Die Synthese zahlreicher 2H-1,4,2-Diazaphospholkomplex-Derivate mit verschiedenen P-, C3- und C5-Substituenten sowie verschiedenen Metallfragmenten (Cr(CO)5, Mo(CO)5, W(CO)5) gelang ausgehend von 2H-Azaphosphirenkomplexen und Nitrilen durch konsekutive Umsetzung mit der starken Säure TfOH und einer Base (Triethylamin oder Pyridin). Alle Produkte wurden isoliert und eindeutig identifiziert. Diese Methode bietet neue synthetische Perspektiven, da sogar Nitrile mit großem sterischen Anspruch erfolgreich eingesetzt werden konnten. Außerdem eröffnete sie Zugang zum ersten C-SiMe3 Ring-funktionalisierten 2H-1,4,2-Diazaphospholkomplex. Durch 31P-NMR Spectroskopie wurden Hinweise auf 2H-1,4,2-Diazaphospholiumkomplexe erhalten. Zwei Derivate wurden isoliert und eines wurde strukturell charakterisiert. Reaktionen von 2H-Azaphosphirenkomplexen mit HCN ergaben Mischungen aus κP- und κN-gebundenen 2H-1,4,2-Diazaphospholkomplexen. Durch 31P{1H} NMR spektroskopische Messungen bei verschiedenen Temperaturen konnte ein chemisches Gleichgewicht zwischen den beiden haptomeren Komplexen nachgewiesen werden. In Ringerweiterungsreaktionen von Molybdän- und Chromkomplexen mit Dimethylcyanamid wurde partielle Dekomplexierung beobachtet, was allerdings durch Zugabe der Base bei tiefer Temperatur unterdrückt werden konnte. Andererseits wurde nach längeren Reaktionszeiten quantitativ der N1-protonierte freie 2H-1,4,2-Diazaphospholligand gebildet, der mittels NMR Spektroskopie charakterisiert wurde. Anschließende Deprotonierung ergab den neutralen Heterocyclus, der sich jedoch während der Säulenchromatographie zersetzte. Allerdings konnten aus dem Rohprodukt alle relevanten NMR-spektroskopischen Informationen erhalten werden. Die Umsetzung eines 2H-Azaphosphirenkomplexes mit Cyclohexylisonitril ergab unter denselben Bedingungen einen neuartigen 2,3-Dihydro-1,3-azaphosphetkomplex, dessen Molekülstruktur mittels Einkristall-Röntgendiffraktometrie aufgeklärt wurde. Untersuchungen zur Einsetzbarkeit verschiedener Brønsted- und Lewis-Säuren zur Induktion der Ringerweiterung ergab, dass gute Resultate auch mit CF3CO2H, B(C6F5)3 und Li[B(C6F5)4] erzielt werden können.

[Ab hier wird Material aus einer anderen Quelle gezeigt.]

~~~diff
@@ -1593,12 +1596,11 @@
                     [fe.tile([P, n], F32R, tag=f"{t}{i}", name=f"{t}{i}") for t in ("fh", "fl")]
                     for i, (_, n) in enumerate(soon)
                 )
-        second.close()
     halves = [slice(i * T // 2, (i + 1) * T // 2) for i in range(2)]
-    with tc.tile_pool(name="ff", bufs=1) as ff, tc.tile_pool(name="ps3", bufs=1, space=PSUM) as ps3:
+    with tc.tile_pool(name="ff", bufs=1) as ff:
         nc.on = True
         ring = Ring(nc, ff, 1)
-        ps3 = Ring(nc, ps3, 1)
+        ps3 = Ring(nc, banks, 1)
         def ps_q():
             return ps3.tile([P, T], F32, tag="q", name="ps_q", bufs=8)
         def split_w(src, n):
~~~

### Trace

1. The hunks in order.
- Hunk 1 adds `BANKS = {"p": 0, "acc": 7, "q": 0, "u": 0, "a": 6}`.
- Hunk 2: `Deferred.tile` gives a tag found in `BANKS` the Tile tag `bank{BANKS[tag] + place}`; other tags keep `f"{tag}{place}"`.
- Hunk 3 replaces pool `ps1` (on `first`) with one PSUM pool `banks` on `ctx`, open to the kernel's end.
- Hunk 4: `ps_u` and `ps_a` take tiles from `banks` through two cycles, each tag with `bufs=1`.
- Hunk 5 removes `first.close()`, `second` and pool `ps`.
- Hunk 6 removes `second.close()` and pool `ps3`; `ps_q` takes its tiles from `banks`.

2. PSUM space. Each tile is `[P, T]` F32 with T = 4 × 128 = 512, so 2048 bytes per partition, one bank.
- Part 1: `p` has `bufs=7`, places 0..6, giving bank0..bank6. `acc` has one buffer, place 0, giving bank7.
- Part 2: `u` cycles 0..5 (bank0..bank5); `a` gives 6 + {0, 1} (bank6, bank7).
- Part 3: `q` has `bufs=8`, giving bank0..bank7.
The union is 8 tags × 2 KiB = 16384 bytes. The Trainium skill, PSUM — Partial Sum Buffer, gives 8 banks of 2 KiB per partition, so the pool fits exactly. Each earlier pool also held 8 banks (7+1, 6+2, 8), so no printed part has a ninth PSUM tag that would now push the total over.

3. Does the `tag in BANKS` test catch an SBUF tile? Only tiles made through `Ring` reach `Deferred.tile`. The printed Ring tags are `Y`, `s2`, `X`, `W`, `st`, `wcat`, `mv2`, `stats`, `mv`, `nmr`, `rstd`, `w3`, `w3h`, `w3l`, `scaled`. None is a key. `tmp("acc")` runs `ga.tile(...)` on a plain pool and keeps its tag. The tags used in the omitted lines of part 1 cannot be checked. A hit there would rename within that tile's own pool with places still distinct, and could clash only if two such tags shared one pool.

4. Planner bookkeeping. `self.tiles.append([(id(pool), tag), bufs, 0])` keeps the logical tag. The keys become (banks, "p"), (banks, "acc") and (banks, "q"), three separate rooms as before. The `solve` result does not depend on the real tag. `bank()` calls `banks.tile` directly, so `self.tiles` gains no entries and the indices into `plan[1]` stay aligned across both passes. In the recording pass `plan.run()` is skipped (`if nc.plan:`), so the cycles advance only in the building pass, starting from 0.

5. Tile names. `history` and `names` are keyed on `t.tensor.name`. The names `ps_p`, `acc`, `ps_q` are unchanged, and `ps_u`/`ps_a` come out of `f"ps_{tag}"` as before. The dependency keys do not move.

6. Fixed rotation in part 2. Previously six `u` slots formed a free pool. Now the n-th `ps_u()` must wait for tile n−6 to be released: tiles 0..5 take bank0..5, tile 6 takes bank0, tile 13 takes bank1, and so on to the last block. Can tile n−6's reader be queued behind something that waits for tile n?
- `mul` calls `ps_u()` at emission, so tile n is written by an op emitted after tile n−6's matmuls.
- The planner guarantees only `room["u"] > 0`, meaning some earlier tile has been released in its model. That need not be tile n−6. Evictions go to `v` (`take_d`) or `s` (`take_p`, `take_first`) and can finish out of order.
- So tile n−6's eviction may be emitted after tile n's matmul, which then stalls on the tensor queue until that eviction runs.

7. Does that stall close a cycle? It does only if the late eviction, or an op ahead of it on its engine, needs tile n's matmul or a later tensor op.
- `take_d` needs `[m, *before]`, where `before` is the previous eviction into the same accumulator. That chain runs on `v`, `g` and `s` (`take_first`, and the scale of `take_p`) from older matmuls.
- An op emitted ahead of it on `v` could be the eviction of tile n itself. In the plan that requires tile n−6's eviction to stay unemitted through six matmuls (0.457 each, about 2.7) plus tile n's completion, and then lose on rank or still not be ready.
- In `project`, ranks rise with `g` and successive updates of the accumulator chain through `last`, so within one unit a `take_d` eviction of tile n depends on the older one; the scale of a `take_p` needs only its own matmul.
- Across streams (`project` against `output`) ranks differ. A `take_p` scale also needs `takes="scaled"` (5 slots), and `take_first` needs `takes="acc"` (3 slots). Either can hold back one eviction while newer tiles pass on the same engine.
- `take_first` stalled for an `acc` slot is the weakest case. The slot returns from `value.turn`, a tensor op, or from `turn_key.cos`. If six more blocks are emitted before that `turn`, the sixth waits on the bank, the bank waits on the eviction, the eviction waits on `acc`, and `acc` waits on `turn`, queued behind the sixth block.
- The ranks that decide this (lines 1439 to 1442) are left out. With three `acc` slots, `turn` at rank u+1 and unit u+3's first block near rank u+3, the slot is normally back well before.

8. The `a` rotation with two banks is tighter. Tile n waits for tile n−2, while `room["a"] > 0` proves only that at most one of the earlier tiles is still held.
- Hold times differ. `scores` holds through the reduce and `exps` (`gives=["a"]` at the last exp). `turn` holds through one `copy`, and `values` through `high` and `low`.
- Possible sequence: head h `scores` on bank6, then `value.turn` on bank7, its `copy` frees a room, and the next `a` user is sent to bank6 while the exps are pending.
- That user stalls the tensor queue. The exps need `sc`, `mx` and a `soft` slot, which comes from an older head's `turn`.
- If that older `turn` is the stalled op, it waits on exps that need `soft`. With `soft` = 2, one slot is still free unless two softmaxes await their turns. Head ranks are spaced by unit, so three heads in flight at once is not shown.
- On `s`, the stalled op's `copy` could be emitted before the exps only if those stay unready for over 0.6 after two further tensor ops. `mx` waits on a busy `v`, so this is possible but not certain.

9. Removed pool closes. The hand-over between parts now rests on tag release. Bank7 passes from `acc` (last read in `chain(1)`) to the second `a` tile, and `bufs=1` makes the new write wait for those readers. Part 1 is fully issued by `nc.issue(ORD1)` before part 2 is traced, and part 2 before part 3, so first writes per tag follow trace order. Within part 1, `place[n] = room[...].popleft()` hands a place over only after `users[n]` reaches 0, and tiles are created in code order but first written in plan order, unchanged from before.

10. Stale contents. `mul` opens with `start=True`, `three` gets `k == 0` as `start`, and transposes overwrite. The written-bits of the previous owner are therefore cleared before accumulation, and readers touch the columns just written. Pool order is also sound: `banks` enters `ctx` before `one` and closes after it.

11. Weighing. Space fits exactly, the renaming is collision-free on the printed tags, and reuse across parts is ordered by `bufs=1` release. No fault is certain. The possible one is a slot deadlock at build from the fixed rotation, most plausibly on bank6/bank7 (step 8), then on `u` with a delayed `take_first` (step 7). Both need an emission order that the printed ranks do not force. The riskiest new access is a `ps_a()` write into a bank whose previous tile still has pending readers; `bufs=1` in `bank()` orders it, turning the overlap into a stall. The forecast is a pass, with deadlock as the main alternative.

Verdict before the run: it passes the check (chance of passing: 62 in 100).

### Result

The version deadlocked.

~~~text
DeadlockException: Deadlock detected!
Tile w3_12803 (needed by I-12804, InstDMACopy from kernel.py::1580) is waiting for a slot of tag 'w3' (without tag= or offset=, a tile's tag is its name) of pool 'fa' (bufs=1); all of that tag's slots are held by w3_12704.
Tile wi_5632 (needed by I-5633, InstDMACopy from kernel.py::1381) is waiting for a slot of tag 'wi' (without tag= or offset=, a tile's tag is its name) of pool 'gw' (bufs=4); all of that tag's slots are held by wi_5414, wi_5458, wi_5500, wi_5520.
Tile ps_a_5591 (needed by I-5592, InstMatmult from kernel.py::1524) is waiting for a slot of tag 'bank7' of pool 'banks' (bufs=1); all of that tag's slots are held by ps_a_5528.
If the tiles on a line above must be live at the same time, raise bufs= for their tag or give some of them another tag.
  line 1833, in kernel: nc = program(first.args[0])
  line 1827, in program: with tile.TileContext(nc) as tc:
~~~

Bei der Reaktion mit TfOH in Abwesenheit von Abfangreagenzien erfolgte partielle Desilylierung des P-Substituenten in Kombination mit Ringöffnung unter Bildung koordinationsisomerer, N-protonierter 1-Aza-3-phosphabutadienkomplexe, die mittels Multikern-NMR Spektroskopie bei tiefer Temperatur charakterisiert werden konnten. Nach anschließender Reaktion mit einem Nitril und Deprotonierung bildete sich ein 2H-1,4,2-Diazaphospholkomplex mit R(P) = CH2SiMe3, der isoliert und strukturell abgesichert wurde. Der erste 2H-Azaphosphireniumkomplex wurde bei der Reaktion eines P-Cp*-substituierten 2H-Azaphosphirenkomplexes mit TfOH beobachtet und mittels ein- und zweidimensionaler Multikern-NMR Experimente charakterisiert. Nach Zugabe eines Nitrils erfolte Ringerweiterung und es konnte gezeigt werden, dass die Protonierung durch Zugabe von NEt3 Rückgängig gemacht werden konnte. Ein plausibler Mechanismus für die Säure-induzierte Ringerweiterung wurde auf der Basis von DFT Berechnungen vorgeschlagen. Nach N-Protonierung tendiert der gebildete 2H-Azaphosphireniumkomplex zur spontanen Ringöffnung unter Bildung eines Phospheniumkomplexes. Der darauf folgende nucleophile Angriff eines Nitrils oder Isonitrils und die anschließende Cyclisierung und Deprotonierung führt schließlich zu den Endprodukten.
Die UV/Vis-Spektren von 2H-1,4,2-Diazaphospholkomplexen weisen Absorptionsbanden bei sehr langen Wellenlängen auf. Diese konnten anhand von TD-DFT Berechnungen interpretiert werden. Dabei konnte die längst-wellige Absorption einem Metal-Ligand Charge-Transfer-Prozess (MLCT) zugewiesen werden. Eine weitere Bande wurde einem π-π* Übergang zugeordnet. Des weiteren wurden die intensive Farbigkeit der 2H-1,4,2-Diazaphospholiumkomplexe sowie die photophysikalischen Eigenschaften der κN-koordinierten 2H-1,4,2-Diazaphospholkomplexe mittels TD-DFT untersucht.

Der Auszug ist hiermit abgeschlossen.